FrogML's GPU instances provide high-performance computing resources to accelerate the training process. 🚀
Easily customize your training resources to achieve faster training times and better results.
Warning
Building your first model?
Please refer to ourGet Started with JFrog MLguide if you're creating your first model.

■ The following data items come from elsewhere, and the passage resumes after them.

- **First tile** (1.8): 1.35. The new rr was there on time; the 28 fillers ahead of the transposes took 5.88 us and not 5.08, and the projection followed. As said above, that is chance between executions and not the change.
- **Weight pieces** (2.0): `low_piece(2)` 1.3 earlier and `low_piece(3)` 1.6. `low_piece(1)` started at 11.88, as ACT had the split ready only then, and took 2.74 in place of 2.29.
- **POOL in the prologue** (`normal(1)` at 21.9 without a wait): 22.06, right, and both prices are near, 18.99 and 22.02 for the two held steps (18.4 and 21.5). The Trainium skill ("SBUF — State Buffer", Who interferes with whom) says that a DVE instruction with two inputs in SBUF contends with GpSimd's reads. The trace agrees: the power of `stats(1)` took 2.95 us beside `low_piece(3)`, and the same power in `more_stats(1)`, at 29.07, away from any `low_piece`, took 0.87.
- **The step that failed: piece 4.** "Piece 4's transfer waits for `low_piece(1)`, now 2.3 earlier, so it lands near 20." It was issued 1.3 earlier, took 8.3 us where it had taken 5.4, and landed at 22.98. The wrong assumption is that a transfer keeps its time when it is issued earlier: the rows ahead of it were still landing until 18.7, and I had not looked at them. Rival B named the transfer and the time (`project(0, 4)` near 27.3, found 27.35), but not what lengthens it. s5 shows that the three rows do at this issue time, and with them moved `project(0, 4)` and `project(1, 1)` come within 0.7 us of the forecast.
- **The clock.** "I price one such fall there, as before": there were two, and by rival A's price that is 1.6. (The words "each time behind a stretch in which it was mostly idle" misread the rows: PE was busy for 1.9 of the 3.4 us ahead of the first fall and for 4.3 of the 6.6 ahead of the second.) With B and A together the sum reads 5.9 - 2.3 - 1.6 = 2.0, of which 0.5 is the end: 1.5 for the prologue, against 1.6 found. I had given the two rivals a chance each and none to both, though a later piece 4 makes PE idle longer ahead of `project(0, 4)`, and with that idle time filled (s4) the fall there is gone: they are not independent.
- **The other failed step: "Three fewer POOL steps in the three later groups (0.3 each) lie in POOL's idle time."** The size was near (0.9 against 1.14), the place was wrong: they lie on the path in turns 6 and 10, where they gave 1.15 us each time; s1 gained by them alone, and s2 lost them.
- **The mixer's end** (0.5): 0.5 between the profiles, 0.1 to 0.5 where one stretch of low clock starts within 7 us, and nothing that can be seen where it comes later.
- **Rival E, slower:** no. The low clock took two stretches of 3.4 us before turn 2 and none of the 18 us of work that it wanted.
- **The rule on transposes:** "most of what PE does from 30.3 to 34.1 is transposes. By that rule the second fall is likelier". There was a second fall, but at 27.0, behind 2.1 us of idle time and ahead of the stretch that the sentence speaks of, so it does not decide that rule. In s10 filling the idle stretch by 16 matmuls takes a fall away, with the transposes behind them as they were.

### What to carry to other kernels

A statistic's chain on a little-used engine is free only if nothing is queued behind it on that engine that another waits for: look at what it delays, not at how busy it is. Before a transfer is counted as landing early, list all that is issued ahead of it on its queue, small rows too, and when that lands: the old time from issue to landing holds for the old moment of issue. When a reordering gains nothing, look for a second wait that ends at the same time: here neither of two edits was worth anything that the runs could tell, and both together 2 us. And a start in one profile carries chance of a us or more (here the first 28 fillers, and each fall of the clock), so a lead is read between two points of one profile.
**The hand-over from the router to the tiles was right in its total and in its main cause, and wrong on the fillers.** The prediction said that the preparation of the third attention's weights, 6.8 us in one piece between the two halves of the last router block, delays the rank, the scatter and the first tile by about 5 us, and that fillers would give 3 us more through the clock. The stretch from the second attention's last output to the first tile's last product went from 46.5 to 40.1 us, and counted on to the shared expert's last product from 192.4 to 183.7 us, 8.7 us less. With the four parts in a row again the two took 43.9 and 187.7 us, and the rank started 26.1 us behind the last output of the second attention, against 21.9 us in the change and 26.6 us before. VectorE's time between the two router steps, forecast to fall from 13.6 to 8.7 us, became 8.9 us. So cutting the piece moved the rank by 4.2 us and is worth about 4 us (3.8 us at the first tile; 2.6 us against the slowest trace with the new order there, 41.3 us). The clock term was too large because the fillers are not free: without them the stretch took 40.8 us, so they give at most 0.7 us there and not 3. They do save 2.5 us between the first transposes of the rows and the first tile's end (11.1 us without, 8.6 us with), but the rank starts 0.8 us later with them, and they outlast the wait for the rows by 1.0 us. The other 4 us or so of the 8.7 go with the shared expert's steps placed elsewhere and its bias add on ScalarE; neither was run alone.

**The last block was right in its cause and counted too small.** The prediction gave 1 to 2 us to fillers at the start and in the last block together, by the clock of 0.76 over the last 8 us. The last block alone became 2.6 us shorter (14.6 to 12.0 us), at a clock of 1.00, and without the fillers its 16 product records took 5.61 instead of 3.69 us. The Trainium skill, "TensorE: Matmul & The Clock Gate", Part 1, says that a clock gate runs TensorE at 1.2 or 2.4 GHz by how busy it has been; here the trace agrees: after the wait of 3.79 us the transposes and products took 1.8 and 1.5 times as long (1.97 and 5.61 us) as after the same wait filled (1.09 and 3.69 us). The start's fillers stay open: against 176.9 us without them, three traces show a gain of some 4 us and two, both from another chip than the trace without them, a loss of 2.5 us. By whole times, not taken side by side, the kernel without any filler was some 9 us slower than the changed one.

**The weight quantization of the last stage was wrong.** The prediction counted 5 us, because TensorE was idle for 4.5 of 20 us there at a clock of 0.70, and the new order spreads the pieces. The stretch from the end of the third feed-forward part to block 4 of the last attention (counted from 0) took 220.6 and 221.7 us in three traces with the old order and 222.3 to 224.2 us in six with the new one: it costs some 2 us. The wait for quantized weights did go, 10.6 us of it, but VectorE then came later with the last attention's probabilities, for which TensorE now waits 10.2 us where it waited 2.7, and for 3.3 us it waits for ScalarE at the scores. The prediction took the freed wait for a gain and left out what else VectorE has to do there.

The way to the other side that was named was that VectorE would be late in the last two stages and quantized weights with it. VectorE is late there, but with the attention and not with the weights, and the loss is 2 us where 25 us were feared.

The guide provides step-by-step instructions on how to install all relevant dependencies to get you up and running.
Training HuggingFace Models
Let's train a text classifier using a pre-trained HuggingFace model.
In this tutorial, we use a distilbert text classifier from HuggingFace and to train it using GPUs.
Choosing the Correct GPU
Visit the GPU Instance Sizes page to view the full specifications of FrogML's GPU instance selection.
Project Dependencies
This is the content of our conda.yml file which contains the necessary dependencies for our GPU build.
conda.yml
channels: - defaults - conda-forge - huggingface - pytorch dependencies: - python=3.11 - pip - pandas=1.1.5 - transformers - scikit-learn - datasets - pytorch - huggingface_hub - evaluate
Adding Imports
We need to import all the relevant methods from FrogML and from the other packages we're using
import frogml from frogml.sdk.model.base import BaseModel as FrogMlModel import pandas as pd import numpy as np import evaluate import torch from datasets import load_dataset from transformers import AutoTokenizer, AutoModelForSequenceClassification from transformers import TrainingArguments, Trainer
Initializing FrogML Model
The FrogMlModel is our base class that implements all relevant helper methods to build and deploy a model on FrogML.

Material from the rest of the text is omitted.